We used a portion of the net proceeds from the issuance of the 2016 Fixed Rate Notes to repay our existing 2011 Fixed Rate Notes and 2011 Variable Funding Notes in full and to pay the costs associated with the securitized financing transaction, including prepayment premiums. 

At August 31, 2017 , the balance outstanding under the 2013 Fixed Rate Notes and the 2016 Fixed Rate Notes, including accrued interest, was $155.2 million and $423.0 million , respectively.  At August 31, 2017 , the balance outstanding under the 2016 Variable Funding Notes, including accrued interest, was $60.1 million . The weighted-average interest cost of the 2013 Fixed Rate Notes and 2016 Fixed Rate Notes was 4.1%  and 4.8% , respectively.  The weighted-average interest cost of the 2016 Variable Funding Notes was 3.2% . The weighted-average interest cost includes the effect of the loan origination costs.

In connection with the 2016 transaction described above, we recognized an $8.8 million loss from the early extinguishment of debt during the third quarter of fiscal year 2016, which primarily consisted of a $5.9 million prepayment premium and the $2.9 million write-off of unamortized deferred loan fees remaining from the refinanced debt.  This is reflected in “loss from early extinguishment of debt” on the Consolidated Statements of Income. Loan origination costs associated with the 2016 transaction totaled $12.5 million and were allocated among the 2016 Notes. Loan costs are being amortized over each note's expected life, and the unamortized balance related to the 2016 Variable Funding Notes and the 2016 Fixed Rate Notes is

25


included in other current assets and long-term debt, net, respectively, on the consolidated balance sheets.

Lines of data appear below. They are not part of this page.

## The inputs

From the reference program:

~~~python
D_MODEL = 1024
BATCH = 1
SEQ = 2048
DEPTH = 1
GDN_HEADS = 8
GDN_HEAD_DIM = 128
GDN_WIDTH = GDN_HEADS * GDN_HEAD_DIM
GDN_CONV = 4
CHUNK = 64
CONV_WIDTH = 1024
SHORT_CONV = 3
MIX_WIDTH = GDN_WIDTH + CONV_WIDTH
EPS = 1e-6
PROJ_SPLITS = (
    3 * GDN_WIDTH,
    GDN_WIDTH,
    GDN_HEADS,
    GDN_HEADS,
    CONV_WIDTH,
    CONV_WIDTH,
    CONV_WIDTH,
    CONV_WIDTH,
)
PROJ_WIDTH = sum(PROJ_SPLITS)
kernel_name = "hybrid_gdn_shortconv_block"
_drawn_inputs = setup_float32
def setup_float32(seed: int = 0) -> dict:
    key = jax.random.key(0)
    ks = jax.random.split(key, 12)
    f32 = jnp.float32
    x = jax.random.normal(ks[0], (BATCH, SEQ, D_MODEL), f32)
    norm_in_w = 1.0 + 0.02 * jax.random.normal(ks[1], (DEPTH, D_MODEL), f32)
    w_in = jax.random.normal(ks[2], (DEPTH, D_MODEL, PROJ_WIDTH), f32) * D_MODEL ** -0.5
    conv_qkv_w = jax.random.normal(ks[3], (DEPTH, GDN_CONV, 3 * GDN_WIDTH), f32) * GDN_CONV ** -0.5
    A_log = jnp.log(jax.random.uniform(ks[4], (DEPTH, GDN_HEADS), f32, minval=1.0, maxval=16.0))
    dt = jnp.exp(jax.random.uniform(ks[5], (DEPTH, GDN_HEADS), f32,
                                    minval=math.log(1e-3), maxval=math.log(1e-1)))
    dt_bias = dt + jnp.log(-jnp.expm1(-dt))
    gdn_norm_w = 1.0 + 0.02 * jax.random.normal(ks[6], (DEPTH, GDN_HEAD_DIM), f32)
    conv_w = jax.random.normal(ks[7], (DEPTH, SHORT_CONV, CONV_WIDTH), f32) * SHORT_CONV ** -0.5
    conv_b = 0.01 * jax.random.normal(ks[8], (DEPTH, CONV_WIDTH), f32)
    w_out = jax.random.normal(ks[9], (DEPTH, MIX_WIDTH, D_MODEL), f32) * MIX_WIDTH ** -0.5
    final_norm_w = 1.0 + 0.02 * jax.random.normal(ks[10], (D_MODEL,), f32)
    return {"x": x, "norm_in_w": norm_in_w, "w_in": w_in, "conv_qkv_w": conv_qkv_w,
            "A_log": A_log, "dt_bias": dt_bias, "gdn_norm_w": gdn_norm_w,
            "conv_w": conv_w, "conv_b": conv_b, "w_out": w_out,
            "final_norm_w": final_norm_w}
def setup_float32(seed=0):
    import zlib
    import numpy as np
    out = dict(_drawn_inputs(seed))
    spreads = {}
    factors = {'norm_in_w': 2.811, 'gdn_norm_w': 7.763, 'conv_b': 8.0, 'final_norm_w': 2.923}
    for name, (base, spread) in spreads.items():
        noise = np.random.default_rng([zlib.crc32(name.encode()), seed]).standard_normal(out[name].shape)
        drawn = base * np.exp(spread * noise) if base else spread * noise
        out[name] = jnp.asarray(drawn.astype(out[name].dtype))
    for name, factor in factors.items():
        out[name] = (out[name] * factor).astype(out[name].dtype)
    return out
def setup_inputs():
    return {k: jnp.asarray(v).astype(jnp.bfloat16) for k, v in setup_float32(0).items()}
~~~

For additional information on our 2013 Fixed Rate Notes and 2016 Notes, see note 10 – Debt, included in Part II, Item 8, “Financial Statements and Supplementary Data” in this Annual Report on Form 10-K.

In August 2014, our Board of Directors extended our share repurchase program, authorizing us to purchase up to $105.0 million of our outstanding shares of common stock during fiscal year 2015.  In October 2014, the Company entered into an accelerated share repurchase (“ASR”) agreement with a financial institution to purchase $15.0 million of the Company’s common stock.  In exchange for a $15.0 million up-front payment, the financial institution delivered approximately 0.6 million shares.  During January 2015, the ASR purchase period concluded.  The Company paid an additional $0.1 million with no additional shares delivered, resulting in an average price per share of $26.32.  In February 2015, the Company entered into additional ASR agreements with a financial institution to purchase $75.0 million of the Company’s common stock.  In exchange for a $75.0 million up-front payment, the financial institution delivered approximately 2.1 million shares.  The ASR transactions completed in July 2015 with 0.3 million additional shares delivered, resulting in an average price per share of $31.38.  The Company reflected the ASR transactions as a repurchase of common stock for purposes of calculating earnings per share and as a forward contract indexed to its own common stock.  The forward contract met all of the applicable criteria for equity classification.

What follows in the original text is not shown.